[Data extract — start]

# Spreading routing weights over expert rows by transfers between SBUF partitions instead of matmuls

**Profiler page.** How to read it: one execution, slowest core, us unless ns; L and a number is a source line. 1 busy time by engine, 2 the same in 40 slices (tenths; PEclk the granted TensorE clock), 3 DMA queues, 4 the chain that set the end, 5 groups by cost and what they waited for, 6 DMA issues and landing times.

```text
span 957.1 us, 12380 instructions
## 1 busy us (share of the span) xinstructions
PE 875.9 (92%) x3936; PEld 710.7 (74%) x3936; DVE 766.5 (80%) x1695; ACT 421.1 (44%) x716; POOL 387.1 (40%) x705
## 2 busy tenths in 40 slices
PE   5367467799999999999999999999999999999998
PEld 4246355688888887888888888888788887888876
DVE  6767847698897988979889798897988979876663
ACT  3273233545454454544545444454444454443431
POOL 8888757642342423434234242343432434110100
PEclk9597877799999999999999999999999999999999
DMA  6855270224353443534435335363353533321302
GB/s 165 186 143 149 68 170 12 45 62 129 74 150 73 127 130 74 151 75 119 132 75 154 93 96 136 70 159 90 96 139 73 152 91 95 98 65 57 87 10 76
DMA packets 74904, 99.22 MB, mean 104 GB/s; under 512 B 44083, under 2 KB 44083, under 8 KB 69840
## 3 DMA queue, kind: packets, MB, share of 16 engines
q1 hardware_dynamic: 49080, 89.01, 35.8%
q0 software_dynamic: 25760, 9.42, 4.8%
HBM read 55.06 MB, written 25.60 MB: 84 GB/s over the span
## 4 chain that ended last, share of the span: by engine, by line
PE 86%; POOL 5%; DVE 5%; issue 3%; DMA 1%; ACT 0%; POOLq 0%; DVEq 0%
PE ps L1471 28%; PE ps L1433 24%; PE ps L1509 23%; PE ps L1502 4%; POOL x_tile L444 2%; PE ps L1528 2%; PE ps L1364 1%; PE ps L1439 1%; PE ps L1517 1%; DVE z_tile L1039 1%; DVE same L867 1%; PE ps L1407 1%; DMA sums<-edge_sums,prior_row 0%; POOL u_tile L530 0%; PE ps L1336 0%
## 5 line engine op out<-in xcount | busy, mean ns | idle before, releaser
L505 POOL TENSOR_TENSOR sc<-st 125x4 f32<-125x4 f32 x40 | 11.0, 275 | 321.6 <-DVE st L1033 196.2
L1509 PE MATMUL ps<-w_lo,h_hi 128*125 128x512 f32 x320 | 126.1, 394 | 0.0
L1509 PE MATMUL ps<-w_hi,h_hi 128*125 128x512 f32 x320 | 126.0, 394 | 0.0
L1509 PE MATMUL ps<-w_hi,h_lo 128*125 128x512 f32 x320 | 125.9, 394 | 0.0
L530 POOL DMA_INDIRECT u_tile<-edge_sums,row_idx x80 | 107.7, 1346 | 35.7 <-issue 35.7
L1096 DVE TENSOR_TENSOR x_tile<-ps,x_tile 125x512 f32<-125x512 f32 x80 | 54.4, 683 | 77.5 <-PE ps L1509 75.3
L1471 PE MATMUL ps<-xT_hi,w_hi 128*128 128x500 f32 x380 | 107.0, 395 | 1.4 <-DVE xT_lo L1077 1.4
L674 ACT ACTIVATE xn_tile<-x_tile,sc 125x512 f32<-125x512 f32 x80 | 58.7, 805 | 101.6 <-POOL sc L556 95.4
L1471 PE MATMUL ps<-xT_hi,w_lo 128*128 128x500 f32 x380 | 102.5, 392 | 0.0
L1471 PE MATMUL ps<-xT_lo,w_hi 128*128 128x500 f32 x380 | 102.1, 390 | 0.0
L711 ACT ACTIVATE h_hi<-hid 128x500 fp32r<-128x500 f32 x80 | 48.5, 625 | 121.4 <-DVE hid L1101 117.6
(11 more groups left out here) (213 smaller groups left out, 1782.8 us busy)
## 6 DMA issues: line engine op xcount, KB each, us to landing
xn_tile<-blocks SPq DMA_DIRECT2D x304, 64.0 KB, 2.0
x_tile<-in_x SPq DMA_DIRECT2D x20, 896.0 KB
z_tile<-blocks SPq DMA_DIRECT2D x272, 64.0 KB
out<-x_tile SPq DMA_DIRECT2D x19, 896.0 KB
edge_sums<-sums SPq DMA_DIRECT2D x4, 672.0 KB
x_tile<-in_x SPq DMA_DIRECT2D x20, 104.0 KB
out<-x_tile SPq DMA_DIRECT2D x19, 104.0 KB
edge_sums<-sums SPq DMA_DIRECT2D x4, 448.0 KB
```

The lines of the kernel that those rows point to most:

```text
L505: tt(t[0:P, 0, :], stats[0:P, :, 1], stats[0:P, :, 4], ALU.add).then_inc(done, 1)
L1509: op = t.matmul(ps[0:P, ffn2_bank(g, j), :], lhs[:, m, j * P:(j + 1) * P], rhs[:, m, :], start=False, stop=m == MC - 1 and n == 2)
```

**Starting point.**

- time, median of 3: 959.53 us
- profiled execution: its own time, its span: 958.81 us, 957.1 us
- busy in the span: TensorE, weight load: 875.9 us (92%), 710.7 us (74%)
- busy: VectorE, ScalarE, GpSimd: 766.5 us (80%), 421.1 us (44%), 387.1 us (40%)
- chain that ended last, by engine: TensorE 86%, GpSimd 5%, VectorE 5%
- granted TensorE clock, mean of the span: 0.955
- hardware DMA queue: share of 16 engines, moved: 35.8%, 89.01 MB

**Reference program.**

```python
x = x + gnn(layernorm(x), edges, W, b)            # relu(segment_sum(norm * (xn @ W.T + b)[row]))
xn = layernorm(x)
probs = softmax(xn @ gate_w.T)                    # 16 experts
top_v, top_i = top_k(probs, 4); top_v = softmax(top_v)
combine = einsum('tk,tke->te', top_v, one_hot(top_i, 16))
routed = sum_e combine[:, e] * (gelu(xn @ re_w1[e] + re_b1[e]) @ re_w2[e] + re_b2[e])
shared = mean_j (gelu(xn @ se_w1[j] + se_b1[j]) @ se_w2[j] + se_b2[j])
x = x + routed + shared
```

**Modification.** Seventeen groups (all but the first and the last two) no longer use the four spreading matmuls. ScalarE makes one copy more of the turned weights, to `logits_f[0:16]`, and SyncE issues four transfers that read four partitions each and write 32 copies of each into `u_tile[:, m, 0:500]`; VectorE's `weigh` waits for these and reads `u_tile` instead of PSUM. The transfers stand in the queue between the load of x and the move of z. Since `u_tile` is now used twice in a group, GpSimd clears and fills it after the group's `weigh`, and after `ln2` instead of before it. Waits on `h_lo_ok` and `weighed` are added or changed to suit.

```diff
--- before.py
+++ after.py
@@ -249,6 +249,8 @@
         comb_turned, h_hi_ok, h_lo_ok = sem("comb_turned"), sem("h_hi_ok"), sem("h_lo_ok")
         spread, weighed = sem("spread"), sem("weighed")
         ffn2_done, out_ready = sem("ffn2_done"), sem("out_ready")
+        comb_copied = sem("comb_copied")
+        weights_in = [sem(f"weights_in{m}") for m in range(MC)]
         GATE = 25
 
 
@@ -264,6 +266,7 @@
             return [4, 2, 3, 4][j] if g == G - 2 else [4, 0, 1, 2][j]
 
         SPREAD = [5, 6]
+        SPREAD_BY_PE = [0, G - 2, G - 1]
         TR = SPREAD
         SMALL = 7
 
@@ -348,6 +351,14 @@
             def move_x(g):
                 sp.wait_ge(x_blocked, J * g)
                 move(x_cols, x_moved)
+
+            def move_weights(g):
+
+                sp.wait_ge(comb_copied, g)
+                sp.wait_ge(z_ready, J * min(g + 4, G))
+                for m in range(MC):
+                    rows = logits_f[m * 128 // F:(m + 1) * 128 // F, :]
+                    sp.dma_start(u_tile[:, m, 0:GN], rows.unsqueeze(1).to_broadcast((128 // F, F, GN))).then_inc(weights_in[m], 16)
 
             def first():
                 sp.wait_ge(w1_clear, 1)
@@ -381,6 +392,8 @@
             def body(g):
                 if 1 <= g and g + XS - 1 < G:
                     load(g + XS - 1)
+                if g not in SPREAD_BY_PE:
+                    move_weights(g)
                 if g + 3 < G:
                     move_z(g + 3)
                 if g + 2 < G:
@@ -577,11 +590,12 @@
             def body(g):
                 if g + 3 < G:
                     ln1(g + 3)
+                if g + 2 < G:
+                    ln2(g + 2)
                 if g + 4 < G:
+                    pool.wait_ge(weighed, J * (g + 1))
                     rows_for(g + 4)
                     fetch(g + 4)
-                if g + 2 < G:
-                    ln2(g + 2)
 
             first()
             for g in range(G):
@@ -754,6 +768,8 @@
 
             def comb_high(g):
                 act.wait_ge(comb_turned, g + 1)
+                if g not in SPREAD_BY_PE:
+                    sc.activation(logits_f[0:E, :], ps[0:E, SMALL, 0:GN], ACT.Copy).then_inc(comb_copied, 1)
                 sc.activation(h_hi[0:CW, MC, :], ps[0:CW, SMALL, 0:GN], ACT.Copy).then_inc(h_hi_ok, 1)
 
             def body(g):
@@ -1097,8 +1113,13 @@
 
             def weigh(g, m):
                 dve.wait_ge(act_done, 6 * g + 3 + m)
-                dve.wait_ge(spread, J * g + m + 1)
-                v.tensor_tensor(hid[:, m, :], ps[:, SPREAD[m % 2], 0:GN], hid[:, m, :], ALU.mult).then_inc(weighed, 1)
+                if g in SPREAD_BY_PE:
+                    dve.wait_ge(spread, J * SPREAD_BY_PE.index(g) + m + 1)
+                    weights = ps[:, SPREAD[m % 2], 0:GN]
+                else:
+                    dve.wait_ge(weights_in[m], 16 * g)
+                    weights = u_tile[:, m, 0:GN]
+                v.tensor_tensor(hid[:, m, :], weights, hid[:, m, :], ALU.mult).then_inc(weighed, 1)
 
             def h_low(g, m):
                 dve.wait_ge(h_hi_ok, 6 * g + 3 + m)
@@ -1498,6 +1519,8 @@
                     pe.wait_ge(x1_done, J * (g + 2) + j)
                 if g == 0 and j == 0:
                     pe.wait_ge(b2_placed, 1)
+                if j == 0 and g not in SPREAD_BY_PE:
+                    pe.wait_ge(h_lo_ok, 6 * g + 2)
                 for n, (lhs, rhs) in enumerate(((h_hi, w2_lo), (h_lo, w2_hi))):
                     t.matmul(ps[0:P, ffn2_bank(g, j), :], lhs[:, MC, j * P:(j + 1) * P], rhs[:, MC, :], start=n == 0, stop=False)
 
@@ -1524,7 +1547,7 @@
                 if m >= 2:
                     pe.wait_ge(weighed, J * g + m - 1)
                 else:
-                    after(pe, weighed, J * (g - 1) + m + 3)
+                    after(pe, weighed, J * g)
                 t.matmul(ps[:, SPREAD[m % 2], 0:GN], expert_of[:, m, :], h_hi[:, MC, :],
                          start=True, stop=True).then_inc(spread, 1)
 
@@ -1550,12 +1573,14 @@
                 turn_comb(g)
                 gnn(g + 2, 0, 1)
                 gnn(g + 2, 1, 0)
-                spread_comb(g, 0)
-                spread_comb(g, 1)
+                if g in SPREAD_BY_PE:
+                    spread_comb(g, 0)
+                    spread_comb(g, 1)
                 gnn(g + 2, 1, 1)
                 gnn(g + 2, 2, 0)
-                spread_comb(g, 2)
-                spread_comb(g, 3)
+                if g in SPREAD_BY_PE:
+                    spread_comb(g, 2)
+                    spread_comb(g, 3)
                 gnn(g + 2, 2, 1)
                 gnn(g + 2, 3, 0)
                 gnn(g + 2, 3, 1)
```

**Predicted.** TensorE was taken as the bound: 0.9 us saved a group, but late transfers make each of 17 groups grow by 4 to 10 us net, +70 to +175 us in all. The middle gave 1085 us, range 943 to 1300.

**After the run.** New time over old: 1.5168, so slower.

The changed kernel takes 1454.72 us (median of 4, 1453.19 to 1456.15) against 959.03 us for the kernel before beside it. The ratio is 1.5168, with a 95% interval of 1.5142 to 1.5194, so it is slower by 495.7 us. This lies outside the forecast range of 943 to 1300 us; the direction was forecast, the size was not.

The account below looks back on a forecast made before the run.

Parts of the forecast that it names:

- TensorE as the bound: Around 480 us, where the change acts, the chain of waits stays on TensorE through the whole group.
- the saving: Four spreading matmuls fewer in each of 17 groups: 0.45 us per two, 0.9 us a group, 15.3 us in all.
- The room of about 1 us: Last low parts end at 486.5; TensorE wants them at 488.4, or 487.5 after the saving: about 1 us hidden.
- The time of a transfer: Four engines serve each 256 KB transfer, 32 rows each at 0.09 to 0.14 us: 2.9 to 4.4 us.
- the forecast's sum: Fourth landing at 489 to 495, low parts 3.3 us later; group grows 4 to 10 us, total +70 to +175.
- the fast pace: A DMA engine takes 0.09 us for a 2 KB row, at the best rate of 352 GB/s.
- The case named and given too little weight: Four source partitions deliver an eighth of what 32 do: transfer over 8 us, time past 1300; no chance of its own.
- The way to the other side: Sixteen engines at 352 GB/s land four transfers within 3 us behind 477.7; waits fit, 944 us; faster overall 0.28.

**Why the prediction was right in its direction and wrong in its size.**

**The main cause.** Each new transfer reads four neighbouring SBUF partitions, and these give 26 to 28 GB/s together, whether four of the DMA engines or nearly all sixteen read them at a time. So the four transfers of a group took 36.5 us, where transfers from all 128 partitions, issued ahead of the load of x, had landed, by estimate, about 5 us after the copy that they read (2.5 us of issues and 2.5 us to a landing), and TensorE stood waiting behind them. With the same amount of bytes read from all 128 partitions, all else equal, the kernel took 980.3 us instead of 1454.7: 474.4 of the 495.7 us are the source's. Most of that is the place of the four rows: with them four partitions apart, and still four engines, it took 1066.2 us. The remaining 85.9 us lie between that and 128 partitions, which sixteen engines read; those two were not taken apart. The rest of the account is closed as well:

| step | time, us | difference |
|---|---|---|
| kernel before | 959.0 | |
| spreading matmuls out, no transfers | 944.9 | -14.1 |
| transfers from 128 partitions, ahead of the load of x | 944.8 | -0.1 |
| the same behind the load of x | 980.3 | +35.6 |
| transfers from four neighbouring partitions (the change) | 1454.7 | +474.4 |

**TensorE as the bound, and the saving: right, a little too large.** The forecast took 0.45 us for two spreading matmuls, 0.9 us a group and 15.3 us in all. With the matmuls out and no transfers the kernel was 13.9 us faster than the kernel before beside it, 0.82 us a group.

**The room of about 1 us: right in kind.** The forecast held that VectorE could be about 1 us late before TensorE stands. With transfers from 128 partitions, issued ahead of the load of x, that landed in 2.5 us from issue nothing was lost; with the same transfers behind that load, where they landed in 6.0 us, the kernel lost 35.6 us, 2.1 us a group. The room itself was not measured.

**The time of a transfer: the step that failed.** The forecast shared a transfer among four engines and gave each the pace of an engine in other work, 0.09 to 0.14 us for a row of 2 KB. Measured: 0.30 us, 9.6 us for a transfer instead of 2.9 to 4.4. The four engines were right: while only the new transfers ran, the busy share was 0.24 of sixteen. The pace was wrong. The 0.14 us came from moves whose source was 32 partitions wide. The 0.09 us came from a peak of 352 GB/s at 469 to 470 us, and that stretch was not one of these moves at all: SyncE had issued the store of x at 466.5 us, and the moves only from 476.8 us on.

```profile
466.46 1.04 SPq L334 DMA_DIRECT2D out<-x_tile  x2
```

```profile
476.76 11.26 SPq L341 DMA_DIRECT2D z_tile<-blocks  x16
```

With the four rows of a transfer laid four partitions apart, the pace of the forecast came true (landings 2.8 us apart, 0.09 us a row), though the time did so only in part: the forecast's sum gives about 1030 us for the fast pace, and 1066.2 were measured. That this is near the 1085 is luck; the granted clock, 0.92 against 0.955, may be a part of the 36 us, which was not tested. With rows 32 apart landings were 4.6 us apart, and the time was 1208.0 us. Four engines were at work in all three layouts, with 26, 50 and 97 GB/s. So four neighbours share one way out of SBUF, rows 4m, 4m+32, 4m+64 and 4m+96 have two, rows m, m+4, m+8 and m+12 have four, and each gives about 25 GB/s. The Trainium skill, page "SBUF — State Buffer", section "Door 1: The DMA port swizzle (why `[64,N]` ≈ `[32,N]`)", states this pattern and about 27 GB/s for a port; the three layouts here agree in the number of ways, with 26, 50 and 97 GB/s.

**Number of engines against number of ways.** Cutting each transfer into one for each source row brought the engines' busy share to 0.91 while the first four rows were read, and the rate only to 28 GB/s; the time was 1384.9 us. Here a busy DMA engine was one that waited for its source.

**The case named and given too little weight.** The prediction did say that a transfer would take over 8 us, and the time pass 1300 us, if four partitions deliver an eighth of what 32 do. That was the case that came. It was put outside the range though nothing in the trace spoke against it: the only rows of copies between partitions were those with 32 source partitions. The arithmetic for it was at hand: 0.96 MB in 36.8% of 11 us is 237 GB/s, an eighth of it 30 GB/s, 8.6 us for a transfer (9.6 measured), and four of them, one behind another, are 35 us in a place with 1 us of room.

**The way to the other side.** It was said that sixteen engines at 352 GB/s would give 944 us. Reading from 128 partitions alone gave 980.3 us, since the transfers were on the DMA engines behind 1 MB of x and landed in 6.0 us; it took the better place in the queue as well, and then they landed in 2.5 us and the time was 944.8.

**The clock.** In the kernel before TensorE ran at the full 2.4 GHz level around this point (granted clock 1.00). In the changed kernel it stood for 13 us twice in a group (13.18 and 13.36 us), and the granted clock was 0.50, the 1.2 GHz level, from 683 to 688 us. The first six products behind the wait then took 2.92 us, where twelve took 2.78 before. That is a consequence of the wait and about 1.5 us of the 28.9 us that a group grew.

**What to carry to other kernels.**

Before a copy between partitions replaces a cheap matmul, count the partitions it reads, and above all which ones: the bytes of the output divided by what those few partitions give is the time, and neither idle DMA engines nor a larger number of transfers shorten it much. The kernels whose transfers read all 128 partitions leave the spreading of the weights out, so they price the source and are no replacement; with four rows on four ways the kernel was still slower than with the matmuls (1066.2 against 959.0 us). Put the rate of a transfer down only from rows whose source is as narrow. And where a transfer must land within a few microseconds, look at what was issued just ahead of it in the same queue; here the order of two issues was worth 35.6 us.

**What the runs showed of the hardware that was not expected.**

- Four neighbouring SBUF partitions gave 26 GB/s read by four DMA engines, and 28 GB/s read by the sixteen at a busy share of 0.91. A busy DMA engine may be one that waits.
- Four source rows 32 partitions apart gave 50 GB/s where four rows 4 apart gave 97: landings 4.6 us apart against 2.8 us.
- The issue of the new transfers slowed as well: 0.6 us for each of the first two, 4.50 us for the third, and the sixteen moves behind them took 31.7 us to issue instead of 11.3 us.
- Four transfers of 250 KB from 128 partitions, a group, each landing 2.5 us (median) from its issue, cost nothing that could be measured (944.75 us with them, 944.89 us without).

[Data extract — finish]

Work required: Locate the word "gelu" in the entries, and copy every line where it is found.

Answer to the problem:
routed = sum_e combine[:, e] * (gelu(xn @ re_w1[e] + re_b1[e]) @ re_w2[e] + re_b2[e])
shared = mean_j (gelu(xn @ se_w1[j] + se_b1[j]) @ se_w2[j] + se_b2[j])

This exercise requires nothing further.